Why me, why now?

At this point you may or may not have been told by your healthcare provider that you have gestational diabetes. You are probably wondering why me?

The short answer is that it can happen to any woman and gestational diabetes is different from regular diabetes in that it simply means your body is having trouble managing your blood sugar levels during your pregnancy.

Gestational diabetes mellitus (GDM) means having higher than normal blood sugar levels during pregnancy.

This is different than both type 1 or type 2 diabetes that already exist before pregnancy. For women who have a diagnosis of type 1 or type 2 diabetes before pregnancy, it is considered to be “pre-existing diabetes”, which is different than gestational diabetes.

Gestational diabetes develops in women because the pancreas is unable to produce enough insulin to counteract the higher blood sugars from the hormones of pregnancy.
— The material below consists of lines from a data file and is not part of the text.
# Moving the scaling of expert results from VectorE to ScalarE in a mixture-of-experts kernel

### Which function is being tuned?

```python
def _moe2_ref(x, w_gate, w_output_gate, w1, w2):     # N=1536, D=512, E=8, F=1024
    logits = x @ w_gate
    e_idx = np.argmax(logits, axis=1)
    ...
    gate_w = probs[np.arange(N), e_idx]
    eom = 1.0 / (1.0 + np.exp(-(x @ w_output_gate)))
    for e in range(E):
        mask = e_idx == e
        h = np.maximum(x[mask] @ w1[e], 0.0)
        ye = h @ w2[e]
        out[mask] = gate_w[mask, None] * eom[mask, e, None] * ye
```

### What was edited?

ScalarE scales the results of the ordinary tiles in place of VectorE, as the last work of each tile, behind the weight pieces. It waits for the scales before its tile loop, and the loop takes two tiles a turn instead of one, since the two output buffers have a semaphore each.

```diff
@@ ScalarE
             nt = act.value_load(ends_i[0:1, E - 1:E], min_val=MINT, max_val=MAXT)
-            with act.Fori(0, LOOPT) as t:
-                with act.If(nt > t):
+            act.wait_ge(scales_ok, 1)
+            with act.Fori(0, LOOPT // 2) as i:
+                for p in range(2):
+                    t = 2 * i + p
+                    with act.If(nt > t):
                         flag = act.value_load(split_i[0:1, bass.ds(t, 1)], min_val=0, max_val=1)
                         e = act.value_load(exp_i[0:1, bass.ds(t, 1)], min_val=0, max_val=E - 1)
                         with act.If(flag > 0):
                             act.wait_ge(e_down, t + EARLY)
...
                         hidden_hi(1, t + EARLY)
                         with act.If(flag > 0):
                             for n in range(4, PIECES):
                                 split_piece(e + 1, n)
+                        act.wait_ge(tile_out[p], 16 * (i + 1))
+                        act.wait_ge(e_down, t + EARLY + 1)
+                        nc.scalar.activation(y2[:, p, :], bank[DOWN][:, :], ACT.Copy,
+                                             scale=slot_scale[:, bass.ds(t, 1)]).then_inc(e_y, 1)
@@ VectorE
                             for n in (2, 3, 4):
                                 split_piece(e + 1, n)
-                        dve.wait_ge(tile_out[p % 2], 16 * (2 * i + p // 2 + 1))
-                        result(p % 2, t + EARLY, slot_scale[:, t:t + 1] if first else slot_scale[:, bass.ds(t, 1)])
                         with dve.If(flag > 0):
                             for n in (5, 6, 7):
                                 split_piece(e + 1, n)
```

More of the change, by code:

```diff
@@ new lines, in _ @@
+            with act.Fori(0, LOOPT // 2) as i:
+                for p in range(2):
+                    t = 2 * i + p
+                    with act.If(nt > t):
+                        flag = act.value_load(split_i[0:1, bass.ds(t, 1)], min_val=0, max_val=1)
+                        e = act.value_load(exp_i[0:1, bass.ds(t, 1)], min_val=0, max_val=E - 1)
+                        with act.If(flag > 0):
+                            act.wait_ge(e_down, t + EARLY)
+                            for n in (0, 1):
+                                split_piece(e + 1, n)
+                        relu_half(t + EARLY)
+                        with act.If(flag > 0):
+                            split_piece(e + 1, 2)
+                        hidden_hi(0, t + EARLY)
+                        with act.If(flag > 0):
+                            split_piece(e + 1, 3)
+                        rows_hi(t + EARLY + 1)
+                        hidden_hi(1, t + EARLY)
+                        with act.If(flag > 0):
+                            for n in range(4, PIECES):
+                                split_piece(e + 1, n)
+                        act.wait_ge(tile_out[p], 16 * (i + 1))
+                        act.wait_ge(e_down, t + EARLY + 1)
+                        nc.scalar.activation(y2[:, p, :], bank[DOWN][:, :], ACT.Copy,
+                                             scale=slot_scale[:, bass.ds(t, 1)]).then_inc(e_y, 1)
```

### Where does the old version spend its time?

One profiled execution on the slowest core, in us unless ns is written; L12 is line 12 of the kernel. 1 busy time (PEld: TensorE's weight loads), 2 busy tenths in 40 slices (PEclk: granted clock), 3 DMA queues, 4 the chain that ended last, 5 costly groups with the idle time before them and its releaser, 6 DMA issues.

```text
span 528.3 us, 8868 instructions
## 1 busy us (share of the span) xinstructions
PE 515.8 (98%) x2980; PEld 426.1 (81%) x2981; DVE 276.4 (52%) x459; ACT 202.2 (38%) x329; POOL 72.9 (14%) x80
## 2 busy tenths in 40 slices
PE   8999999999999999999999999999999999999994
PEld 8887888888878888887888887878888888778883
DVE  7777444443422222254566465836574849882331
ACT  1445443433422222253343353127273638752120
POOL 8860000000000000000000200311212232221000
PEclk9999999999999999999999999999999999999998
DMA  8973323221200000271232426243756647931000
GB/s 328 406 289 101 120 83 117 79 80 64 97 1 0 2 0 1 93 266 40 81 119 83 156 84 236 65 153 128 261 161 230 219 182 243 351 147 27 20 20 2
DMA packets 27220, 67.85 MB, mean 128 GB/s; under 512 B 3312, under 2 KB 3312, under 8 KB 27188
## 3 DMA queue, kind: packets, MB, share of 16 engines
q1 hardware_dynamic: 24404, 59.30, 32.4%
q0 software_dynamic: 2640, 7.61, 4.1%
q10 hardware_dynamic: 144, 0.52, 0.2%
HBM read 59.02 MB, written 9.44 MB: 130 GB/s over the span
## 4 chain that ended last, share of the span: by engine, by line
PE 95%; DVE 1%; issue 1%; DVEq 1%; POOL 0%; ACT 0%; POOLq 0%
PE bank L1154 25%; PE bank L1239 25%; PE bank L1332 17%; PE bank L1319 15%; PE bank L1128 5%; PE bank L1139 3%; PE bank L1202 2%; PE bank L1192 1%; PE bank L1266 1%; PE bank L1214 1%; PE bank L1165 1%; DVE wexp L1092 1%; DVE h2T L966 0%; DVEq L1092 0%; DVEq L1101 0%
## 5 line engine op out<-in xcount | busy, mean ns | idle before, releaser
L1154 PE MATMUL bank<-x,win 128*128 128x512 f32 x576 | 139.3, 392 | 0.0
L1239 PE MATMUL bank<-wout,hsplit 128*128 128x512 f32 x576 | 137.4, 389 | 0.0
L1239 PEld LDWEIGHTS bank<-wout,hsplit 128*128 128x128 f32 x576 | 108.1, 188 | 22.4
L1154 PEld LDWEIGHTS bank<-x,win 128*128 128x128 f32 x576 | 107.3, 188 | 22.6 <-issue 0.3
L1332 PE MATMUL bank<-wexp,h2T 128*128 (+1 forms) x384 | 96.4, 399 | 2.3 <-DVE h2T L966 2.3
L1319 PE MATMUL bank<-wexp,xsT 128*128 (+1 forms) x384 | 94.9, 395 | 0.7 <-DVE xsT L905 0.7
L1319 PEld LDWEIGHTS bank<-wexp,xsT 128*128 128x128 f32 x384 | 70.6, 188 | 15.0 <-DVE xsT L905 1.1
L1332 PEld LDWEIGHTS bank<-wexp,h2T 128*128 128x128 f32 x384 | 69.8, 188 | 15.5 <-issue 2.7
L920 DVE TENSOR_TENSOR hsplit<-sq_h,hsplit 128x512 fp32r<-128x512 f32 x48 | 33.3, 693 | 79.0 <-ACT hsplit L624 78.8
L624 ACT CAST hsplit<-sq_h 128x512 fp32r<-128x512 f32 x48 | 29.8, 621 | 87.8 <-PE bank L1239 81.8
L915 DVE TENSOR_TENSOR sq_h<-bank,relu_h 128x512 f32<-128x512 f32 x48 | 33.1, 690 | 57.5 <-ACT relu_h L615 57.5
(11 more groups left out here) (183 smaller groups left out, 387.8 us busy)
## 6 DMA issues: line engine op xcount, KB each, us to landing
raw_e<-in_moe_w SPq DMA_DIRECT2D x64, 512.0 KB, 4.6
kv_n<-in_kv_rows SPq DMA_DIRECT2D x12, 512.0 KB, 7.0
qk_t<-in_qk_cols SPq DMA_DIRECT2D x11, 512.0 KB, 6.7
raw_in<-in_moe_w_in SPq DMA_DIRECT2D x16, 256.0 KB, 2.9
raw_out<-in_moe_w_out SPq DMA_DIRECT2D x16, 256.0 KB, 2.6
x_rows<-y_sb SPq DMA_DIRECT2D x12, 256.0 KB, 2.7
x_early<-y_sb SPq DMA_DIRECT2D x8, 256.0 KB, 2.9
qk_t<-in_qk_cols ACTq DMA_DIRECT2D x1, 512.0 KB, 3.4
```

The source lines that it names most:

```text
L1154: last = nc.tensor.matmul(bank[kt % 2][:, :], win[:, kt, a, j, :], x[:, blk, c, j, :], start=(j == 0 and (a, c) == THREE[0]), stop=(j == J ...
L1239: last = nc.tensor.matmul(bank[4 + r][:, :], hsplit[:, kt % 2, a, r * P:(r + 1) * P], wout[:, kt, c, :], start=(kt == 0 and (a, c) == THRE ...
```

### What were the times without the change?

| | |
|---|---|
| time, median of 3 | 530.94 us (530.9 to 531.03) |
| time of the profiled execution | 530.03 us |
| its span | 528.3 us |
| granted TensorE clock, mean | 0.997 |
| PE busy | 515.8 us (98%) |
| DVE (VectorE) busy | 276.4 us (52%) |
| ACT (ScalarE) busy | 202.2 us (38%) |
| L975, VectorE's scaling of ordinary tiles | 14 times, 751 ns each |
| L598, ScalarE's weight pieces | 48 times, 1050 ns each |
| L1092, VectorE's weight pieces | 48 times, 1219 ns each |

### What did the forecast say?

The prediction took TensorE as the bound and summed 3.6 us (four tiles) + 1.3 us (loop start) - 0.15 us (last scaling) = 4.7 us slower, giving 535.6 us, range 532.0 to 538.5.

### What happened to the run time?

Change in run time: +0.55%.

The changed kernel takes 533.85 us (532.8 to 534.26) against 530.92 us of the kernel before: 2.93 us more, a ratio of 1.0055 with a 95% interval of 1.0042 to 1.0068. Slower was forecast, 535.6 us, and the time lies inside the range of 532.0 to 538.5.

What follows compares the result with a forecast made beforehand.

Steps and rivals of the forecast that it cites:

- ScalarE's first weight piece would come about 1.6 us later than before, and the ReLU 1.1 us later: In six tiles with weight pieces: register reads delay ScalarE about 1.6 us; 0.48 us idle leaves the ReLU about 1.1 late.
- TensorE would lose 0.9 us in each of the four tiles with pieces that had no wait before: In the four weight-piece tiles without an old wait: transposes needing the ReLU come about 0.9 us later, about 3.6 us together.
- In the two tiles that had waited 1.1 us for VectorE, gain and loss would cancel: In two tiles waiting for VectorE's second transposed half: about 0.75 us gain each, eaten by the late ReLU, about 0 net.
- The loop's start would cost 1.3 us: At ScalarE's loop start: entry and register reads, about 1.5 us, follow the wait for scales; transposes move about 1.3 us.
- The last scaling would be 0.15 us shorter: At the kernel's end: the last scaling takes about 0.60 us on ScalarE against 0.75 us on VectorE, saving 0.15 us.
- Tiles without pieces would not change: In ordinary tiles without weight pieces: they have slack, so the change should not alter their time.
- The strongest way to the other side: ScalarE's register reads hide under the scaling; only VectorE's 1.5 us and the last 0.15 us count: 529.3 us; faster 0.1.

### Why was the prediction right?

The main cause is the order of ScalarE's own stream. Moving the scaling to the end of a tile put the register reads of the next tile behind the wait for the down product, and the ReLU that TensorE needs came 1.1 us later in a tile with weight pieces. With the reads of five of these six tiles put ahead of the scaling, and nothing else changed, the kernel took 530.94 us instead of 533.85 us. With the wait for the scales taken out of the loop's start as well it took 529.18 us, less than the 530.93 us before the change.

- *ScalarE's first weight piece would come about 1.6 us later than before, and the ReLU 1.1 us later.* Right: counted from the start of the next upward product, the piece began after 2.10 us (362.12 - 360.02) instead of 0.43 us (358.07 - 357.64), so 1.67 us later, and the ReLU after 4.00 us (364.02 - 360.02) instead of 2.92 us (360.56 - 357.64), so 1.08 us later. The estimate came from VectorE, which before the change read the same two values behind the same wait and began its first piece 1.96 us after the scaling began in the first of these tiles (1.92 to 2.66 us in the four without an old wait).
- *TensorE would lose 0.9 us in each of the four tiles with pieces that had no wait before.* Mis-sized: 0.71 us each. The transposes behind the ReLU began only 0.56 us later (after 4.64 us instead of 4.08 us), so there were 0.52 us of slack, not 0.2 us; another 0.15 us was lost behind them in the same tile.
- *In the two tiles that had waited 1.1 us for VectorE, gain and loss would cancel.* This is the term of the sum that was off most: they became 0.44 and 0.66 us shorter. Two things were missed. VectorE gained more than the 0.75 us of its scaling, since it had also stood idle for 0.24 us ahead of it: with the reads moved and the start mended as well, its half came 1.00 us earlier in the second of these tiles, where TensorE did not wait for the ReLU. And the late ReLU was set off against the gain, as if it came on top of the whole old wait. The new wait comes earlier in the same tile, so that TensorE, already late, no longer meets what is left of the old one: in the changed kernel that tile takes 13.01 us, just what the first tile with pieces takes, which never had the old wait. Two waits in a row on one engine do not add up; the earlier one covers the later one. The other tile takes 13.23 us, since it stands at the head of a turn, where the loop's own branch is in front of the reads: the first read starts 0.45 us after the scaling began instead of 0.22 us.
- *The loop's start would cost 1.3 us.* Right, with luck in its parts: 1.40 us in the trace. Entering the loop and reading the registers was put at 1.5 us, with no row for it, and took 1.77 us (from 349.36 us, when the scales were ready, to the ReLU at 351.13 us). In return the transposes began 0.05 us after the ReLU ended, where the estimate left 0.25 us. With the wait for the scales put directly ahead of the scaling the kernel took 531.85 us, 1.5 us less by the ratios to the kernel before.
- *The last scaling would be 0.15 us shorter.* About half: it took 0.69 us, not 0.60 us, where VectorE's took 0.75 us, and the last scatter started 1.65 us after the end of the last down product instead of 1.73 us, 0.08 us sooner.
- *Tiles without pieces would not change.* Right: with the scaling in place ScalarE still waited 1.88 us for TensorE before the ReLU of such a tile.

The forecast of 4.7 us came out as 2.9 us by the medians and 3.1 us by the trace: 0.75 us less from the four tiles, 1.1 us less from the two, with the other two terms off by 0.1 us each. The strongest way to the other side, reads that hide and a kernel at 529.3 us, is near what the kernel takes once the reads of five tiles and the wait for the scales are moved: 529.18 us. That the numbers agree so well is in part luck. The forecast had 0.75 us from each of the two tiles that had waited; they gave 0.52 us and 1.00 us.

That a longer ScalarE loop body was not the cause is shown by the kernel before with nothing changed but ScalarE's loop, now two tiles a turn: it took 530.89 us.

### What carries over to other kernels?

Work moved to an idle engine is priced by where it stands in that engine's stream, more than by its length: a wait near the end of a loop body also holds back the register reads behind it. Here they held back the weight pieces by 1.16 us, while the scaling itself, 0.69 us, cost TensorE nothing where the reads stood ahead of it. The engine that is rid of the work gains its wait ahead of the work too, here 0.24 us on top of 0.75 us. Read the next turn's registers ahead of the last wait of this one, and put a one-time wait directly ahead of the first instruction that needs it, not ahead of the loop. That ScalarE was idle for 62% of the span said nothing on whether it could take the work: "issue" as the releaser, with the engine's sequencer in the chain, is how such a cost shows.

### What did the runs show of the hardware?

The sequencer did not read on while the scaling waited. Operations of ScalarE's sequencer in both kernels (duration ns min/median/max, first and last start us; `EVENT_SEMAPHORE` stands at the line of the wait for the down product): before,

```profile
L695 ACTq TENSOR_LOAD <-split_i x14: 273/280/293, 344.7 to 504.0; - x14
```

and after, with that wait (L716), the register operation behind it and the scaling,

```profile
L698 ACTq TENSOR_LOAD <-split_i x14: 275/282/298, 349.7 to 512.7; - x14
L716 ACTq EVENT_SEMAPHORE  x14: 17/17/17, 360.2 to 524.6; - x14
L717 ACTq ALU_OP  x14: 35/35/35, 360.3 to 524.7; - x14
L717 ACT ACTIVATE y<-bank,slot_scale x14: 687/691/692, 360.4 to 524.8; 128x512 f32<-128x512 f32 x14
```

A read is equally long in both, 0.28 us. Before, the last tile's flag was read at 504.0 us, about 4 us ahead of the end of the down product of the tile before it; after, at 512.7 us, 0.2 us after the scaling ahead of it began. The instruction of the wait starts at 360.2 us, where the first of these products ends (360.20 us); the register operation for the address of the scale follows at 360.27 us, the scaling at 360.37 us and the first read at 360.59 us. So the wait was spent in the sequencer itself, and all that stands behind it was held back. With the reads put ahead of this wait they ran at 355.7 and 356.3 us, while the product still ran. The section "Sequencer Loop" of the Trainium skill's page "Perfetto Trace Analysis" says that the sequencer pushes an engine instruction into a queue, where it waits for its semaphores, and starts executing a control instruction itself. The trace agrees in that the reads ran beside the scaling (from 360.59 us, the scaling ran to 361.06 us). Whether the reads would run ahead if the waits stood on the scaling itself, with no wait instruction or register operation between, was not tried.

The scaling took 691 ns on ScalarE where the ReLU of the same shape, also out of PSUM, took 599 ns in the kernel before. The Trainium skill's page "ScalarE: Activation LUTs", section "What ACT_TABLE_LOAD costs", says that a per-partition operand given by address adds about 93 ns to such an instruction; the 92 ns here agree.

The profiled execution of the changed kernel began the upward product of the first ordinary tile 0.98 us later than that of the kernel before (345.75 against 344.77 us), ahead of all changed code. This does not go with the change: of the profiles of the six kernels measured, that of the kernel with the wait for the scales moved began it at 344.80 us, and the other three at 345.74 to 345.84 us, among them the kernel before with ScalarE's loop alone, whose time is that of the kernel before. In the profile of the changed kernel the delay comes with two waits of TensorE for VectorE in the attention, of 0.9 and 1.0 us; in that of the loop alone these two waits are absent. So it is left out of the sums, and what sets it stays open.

The pancreas is an important organ in our bodies that produces insulin when we eat food, especially foods that contain carbohydrates (e.g. bread, pasta, rice, potatoes, fruits, sweets). Carbohydrates are broken down into sugars, which are used for energy. It is important to avoid eating processed foods high in sugar, salt, and additives and to choose real foods (e.g. whole vegetables, fruits, nuts, legumes, meats, whole grains) since they provide important nutrition that is necessary for both your health and the health of your baby. When sugars are released from food into our blood, our pancreas works to make just the right amount of insulin. If your pregnancy hormones are high, your pancreas may not make enough insulin and blood sugars will be high.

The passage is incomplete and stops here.